═══ Extracted material
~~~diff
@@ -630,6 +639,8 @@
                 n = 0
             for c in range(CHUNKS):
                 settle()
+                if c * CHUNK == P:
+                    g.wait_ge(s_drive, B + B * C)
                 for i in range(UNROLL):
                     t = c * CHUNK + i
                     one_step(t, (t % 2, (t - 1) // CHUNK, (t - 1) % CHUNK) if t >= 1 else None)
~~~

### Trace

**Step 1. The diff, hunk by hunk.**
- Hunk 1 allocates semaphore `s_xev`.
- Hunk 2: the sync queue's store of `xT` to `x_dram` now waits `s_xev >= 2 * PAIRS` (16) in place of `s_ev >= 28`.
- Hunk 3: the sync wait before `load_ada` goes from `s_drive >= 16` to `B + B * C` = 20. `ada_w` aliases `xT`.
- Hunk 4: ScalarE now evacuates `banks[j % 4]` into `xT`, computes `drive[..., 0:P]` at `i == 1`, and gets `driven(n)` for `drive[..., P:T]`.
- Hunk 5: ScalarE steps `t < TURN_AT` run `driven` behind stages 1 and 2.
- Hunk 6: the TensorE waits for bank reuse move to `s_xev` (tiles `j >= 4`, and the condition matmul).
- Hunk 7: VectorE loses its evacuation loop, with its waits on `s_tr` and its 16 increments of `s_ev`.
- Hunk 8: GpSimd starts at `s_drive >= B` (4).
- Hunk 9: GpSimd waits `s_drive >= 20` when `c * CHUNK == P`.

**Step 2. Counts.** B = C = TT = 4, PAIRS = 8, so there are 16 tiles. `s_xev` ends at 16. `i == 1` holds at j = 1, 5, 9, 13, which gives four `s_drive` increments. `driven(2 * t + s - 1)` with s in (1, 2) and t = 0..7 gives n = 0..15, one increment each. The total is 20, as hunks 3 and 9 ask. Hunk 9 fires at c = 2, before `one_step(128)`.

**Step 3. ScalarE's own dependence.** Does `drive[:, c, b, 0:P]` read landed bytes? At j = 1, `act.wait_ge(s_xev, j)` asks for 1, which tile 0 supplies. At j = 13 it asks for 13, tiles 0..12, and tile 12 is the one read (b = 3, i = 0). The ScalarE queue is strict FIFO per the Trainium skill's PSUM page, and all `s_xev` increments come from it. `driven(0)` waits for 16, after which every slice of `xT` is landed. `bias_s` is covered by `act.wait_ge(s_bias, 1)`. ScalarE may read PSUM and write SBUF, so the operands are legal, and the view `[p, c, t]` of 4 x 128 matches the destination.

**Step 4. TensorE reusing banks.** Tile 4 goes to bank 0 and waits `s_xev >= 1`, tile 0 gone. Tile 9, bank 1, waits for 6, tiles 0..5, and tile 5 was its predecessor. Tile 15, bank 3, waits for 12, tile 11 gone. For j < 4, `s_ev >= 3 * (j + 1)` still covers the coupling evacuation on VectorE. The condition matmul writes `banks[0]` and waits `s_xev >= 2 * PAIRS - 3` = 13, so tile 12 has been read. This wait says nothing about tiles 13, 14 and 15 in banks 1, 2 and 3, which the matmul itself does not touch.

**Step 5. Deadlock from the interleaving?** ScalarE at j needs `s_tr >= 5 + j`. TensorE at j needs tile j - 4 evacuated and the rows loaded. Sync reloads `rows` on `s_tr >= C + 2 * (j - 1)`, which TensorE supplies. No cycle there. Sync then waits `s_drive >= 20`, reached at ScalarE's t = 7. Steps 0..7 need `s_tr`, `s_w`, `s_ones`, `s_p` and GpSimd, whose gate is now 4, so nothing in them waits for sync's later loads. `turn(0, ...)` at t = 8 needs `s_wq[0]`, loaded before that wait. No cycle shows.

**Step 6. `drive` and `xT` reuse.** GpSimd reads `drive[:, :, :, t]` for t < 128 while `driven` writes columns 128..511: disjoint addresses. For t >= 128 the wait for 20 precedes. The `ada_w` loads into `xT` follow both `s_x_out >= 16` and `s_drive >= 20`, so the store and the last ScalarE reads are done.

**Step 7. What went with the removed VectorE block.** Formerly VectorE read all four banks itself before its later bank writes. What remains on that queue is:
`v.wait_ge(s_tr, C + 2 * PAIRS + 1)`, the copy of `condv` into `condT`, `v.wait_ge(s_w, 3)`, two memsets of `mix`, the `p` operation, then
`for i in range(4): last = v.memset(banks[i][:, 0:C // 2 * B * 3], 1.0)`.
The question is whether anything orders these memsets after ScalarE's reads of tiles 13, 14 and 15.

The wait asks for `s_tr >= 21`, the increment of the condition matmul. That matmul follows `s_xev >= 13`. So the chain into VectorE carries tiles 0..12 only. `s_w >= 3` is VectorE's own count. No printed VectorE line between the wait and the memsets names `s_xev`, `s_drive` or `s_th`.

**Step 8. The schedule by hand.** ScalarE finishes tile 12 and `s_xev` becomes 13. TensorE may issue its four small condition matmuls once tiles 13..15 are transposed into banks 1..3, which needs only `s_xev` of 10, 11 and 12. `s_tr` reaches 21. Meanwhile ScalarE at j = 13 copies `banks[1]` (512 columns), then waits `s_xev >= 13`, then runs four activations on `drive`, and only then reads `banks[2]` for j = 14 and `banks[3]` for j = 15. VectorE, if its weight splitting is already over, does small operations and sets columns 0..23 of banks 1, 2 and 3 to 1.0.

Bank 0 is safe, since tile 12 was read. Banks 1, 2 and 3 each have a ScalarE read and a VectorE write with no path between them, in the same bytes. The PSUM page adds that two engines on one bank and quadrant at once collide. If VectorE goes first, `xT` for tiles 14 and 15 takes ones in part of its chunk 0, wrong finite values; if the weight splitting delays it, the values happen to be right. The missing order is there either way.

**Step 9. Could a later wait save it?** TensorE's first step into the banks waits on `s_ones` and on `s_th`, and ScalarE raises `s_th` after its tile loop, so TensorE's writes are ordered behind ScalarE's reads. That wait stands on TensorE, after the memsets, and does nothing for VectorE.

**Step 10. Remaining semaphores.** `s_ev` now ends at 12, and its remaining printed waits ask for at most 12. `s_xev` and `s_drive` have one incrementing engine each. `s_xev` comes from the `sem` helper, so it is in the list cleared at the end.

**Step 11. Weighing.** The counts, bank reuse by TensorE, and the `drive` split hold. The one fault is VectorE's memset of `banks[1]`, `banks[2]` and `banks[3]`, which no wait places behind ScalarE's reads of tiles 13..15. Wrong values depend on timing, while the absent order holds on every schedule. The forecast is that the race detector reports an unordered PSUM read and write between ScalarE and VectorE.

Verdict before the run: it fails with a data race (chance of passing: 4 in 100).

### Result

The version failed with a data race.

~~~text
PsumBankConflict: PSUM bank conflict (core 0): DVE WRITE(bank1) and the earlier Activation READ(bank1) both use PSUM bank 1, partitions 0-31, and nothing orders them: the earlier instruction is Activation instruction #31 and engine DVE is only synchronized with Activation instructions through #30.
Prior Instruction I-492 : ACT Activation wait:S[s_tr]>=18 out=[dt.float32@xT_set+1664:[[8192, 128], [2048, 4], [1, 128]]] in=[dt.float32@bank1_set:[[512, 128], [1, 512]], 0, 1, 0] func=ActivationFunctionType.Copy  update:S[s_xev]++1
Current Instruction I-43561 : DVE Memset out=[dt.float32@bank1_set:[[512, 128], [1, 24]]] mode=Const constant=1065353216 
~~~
══════
**Task statement**
Taking the records above, retype every line from the one with "- Hunk 2: the" down to the one with "- Hunk 9: GpSimd", exactly and with nothing else.

**Reply to the task**
- Hunk 2: the sync queue's store of `xT` to `x_dram` now waits `s_xev >= 2 * PAIRS` (16) in place of `s_ev >= 28`.
- Hunk 3: the sync wait before `load_ada` goes from `s_drive >= 16` to `B + B * C` = 20. `ada_w` aliases `xT`.
- Hunk 4: ScalarE now evacuates `banks[j % 4]` into `xT`, computes `drive[..., 0:P]` at `i == 1`, and gets `driven(n)` for `drive[..., P:T]`.
- Hunk 5: ScalarE steps `t < TURN_AT` run `driven` behind stages 1 and 2.
- Hunk 6: the TensorE waits for bank reuse move to `s_xev` (tiles `j >= 4`, and the condition matmul).
- Hunk 7: VectorE loses its evacuation loop, with its waits on `s_tr` and its 16 increments of `s_ev`.
- Hunk 8: GpSimd starts at `s_drive >= B` (4).
- Hunk 9: GpSimd waits `s_drive >= 20` when `c * CHUNK == P`.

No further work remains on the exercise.